Abhängigkeit vom Ölpreis
Exportdominanz könnte Russland bei einer globalen Rezession zum Verhängnis werden
Von Irina Wolkowa, Moskau *
In Russland fallen die Aktienkurse derzeit besonders stark. Die massive Abhängigkeit von den Rohstoffmärkten fordert ihren Tribut.
Russische Börsenhändler und Aktienbesitzer hatten die Zurückstufung der Kreditwürdigkeit der USA durch die Ratingagentur Standard & Poor's als böses Omen gewertet. Zu Recht: Am Montag stürzten an den Moskauer Börsen die Kurse, die bereits in der vergangenen Woche kräftig nachgegeben hatten, besonders deutlich ab. Der RTS-Index schloss den Handel mit einem Minus von 7,5 Prozent. Vor allem Finanz- und Energiewerte waren erheblich unter Druck. Ebenso der Rubel: Erstmals in diesem Jahr riss der Wechselkurs die Latte von 41 Euro.
Bewahrheiten sich Befürchtungen, wonach die Turbulenzen an den Weltbörsen nur das Vorspiel zu einer neuen globalen Rezession sind, hätte gerade Russland, das sich noch nicht gänzlich von der Finanzkrise 2008 erholt hat, schlechte Karten. Dann würde die weltweite Nachfrage nach Rohstoffen wie Öl, Gas und Metallen erneut zurückgehen, wodurch deren Preise automatisch fallen. Russland hat noch immer nicht, wie von Ökonomen gefordert, seine Wirtschaftsstrukturen diversifiziert – weg von Rohstoffexporten, hin zu verarbeitender Industrie. Weder Präsident Dmitri Medwedjew noch Regierungschef Wladimir Putin sind über Absichtserklärungen hinausgekommen. Daher finanziert sich der russische Staatshaushalt nach wie vor zu mehr als zwei Dritteln aus Exporterlösen im Bereich Energie. Wenn diese, weltwirtschaftlich bedingt, massiv schrumpfen, käme es zu hohen Defiziten. Einsparungen im sozialen Bereich aber kommen angesichts nahender Wahlen so wenig in Betracht wie die Kürzung des Verteidigungsetats.
Ein weiteres Problem: Nicht mehr zu finanzieren, wären die derzeit hohen Importüberschüsse. Ob Klopapier, Milch oder Hightech – statt solche Waren selbst zu produzieren, geht Russland mit den Petrodollars im Ausland auf Einkaufstour.
Um dem Dilemma zu entkommen, hätten Kreml und Regierung zwei Möglichketen: die Notenpresse anzuwerfen, was angesichts der Hyperinflation in den 1990er Jahren und der daraus resultierenden sozialen Verwerfungen niemand vorhat, oder sich auf internationalen Finanzmärkten massiv Geld zu borgen.
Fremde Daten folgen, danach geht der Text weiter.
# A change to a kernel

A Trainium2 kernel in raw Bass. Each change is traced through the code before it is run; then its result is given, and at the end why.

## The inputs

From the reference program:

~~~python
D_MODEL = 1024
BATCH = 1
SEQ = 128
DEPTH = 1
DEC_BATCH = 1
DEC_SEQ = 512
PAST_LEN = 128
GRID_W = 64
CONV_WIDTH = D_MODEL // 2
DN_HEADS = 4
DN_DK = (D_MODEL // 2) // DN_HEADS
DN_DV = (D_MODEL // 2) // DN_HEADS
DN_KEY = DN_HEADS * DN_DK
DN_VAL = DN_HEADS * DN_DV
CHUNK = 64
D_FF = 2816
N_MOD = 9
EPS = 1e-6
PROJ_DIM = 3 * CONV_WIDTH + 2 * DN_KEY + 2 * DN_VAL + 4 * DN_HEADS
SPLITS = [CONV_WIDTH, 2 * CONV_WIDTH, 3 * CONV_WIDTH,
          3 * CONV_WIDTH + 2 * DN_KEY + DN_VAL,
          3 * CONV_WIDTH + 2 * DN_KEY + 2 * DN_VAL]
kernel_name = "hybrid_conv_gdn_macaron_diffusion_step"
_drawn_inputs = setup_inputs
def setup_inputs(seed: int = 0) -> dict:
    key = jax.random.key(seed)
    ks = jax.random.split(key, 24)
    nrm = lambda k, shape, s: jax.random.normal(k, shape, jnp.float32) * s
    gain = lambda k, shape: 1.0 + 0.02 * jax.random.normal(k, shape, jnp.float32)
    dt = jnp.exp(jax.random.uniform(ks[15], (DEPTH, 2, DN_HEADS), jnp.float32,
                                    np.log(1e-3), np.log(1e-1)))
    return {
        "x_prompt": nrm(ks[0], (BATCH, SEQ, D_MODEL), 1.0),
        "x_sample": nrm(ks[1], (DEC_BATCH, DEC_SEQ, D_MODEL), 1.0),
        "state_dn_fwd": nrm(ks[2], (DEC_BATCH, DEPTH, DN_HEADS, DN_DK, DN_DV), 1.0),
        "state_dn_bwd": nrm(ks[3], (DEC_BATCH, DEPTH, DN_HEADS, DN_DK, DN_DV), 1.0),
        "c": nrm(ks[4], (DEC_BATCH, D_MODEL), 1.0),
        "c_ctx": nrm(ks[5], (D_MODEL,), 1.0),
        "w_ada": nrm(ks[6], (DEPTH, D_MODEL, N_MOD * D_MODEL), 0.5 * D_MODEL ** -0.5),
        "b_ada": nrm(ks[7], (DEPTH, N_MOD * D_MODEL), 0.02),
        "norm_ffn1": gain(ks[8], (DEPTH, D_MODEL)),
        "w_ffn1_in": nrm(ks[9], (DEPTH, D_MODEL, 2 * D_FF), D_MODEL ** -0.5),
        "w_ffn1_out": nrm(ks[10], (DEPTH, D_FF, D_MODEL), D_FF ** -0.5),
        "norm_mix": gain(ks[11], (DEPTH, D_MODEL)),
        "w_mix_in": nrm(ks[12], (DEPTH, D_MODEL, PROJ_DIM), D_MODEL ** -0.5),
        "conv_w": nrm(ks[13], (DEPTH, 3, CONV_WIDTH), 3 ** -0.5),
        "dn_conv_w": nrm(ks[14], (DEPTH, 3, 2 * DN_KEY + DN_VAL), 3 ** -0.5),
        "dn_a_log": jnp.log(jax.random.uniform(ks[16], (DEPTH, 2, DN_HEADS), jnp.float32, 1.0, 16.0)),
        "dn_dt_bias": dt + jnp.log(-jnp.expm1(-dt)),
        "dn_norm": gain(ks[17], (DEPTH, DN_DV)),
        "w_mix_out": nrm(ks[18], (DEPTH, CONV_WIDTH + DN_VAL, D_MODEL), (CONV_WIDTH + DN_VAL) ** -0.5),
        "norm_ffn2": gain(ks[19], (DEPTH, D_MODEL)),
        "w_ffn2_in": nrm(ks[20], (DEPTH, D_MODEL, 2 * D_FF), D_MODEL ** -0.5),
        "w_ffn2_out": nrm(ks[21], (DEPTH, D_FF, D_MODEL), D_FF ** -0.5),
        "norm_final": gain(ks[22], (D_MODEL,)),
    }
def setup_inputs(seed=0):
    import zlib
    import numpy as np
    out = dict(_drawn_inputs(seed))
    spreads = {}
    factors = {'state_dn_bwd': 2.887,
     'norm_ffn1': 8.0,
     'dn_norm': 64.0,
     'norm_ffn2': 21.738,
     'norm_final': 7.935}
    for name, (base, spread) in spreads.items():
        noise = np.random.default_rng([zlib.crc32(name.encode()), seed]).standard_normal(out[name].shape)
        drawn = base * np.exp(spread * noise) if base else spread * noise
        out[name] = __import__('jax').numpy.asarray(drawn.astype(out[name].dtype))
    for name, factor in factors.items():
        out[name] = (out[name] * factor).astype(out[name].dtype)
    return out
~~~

Ein ausgeglichener Haushalt, warnte die Wirtschaftszeitung »Wedomosti«, sei nur ab einem Ölpreis von 115 US-Dollar pro Fass möglich. Sinkt er dagegen auf 45 Greenbacks, was angesichts einer neuen Rezession als möglich angesehen wird, könnten sich die Staatsschulden schon 2013/14 auf 21 Prozent des Bruttoinlandsproduktes summieren – eine Quote, die selbst Griechenland nicht erreicht hat. Und dann würde auch der Druck auf den Rubel weiter wachsen.
Die hiesige Prophetenzunft war während der Euro-Krise und des Gerangels um die Anhebung der Schuldenobergrenze in den USA zunächst nur verhalten pessimistisch. So dicke werde es für Russland nicht kommen, der Energiehunger der schnell wachsenden Schwellenländer – allen voran China – werde die sinkende Nachfrage im Abendland mehr als kompensieren. Diese Rechnung erwies sich aber schon 2008 in der Weltwirtschaftskrise als Fehlspekulation – und dürfte auch diesmal nicht aufgehen.